◆ **Stored items from a collection**
== Segment start ==

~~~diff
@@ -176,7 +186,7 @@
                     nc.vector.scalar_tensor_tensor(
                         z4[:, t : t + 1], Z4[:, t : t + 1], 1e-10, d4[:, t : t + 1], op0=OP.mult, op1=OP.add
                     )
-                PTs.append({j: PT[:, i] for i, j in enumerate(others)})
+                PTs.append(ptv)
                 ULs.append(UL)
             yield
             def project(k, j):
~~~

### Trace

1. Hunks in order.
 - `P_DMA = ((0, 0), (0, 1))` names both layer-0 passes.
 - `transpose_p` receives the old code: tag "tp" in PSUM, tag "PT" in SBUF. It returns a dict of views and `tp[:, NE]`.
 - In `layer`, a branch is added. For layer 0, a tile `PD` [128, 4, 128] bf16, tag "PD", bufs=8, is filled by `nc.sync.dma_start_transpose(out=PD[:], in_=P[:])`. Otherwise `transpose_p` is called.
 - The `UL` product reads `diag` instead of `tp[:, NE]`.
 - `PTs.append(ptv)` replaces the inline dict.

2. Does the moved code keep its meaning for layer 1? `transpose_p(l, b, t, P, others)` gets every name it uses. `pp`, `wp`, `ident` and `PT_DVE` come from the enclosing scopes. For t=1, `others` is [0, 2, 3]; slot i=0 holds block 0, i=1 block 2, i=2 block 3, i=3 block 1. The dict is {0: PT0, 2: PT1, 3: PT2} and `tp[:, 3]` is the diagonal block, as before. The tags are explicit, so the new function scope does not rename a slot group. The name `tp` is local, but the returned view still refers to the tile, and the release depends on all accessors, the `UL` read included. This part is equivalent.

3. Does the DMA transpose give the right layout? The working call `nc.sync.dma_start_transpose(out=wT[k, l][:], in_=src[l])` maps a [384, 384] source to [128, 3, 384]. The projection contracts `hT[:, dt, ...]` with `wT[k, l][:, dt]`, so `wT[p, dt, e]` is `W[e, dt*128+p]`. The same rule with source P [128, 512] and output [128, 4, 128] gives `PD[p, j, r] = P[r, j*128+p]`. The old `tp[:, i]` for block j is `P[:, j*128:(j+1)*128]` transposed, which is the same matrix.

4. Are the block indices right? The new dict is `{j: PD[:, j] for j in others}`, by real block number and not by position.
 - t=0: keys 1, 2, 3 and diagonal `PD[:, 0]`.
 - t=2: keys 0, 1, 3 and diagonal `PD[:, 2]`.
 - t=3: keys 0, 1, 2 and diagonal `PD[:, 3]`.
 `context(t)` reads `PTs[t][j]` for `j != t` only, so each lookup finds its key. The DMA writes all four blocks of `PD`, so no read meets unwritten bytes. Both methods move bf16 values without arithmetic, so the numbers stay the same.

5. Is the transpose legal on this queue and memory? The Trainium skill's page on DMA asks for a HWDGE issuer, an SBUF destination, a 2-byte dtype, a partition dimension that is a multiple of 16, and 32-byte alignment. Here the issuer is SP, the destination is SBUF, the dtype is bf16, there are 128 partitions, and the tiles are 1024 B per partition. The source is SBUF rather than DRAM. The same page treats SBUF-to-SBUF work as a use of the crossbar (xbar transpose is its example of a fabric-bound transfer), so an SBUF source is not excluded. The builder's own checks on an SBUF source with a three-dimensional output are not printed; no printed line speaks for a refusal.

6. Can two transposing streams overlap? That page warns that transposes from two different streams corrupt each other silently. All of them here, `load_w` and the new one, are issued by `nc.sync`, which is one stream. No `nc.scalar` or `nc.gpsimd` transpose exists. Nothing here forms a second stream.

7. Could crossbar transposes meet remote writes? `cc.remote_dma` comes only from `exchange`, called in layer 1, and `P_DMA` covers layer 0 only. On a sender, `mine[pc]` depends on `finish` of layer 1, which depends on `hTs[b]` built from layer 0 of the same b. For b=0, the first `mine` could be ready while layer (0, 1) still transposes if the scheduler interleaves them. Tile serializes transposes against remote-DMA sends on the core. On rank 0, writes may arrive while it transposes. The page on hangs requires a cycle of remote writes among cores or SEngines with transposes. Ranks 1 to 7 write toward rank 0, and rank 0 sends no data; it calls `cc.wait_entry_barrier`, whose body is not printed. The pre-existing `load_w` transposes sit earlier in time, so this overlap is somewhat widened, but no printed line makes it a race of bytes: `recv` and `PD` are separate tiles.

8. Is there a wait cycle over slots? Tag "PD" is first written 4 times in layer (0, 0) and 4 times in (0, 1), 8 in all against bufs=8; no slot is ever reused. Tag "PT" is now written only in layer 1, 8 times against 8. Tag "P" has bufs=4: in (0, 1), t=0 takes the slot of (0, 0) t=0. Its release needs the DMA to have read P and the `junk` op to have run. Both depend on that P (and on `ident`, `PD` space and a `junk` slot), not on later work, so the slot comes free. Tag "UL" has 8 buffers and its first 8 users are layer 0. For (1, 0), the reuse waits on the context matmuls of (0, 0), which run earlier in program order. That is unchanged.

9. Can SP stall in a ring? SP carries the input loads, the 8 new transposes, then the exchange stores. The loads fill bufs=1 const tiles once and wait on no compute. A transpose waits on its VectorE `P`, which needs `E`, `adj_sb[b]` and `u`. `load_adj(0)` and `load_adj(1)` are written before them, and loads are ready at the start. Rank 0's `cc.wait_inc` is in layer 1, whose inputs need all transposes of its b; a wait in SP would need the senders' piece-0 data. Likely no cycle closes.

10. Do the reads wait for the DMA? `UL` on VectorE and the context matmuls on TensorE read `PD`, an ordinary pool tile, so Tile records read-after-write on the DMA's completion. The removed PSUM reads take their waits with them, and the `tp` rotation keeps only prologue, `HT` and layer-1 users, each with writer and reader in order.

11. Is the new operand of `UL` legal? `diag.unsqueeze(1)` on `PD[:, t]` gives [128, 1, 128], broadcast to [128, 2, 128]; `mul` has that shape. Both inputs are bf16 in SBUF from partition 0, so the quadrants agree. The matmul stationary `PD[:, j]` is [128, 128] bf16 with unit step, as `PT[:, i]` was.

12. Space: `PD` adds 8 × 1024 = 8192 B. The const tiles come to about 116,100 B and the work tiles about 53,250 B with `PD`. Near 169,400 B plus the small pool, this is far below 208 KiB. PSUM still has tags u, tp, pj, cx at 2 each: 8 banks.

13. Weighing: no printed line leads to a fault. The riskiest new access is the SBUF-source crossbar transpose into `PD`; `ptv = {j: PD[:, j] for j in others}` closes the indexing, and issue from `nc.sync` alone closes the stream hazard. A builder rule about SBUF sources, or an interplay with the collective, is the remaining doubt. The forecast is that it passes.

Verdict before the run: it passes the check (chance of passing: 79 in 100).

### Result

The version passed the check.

== Segment end ==

◆ **Work order**
Check each line above for the word "crossbar" and copy the ones that have it.

◆ **Solution to the exercise**
5. Is the transpose legal on this queue and memory? The Trainium skill's page on DMA asks for a HWDGE issuer, an SBUF destination, a 2-byte dtype, a partition dimension that is a multiple of 16, and 32-byte alignment. Here the issuer is SP, the destination is SBUF, the dtype is bf16, there are 128 partitions, and the tiles are 1024 B per partition. The source is SBUF rather than DRAM. The same page treats SBUF-to-SBUF work as a use of the crossbar (xbar transpose is its example of a fabric-bound transfer), so an SBUF source is not excluded. The builder's own checks on an SBUF source with a three-dimensional output are not printed; no printed line speaks for a refusal.
7. Could crossbar transposes meet remote writes? `cc.remote_dma` comes only from `exchange`, called in layer 1, and `P_DMA` covers layer 0 only. On a sender, `mine[pc]` depends on `finish` of layer 1, which depends on `hTs[b]` built from layer 0 of the same b. For b=0, the first `mine` could be ready while layer (0, 1) still transposes if the scheduler interleaves them. Tile serializes transposes against remote-DMA sends on the core. On rank 0, writes may arrive while it transposes. The page on hangs requires a cycle of remote writes among cores or SEngines with transposes. Ranks 1 to 7 write toward rank 0, and rank 0 sends no data; it calls `cc.wait_entry_barrier`, whose body is not printed. The pre-existing `load_w` transposes sit earlier in time, so this overlap is somewhat widened, but no printed line makes it a race of bytes: `recv` and `PD` are separate tiles.
13. Weighing: no printed line leads to a fault. The riskiest new access is the SBUF-source crossbar transpose into `PD`; `ptv = {j: PD[:, j] for j in others}` closes the indexing, and issue from `nc.sync` alone closes the stream hazard. A builder rule about SBUF sources, or an interplay with the collective, is the remaining doubt. The forecast is that it passes.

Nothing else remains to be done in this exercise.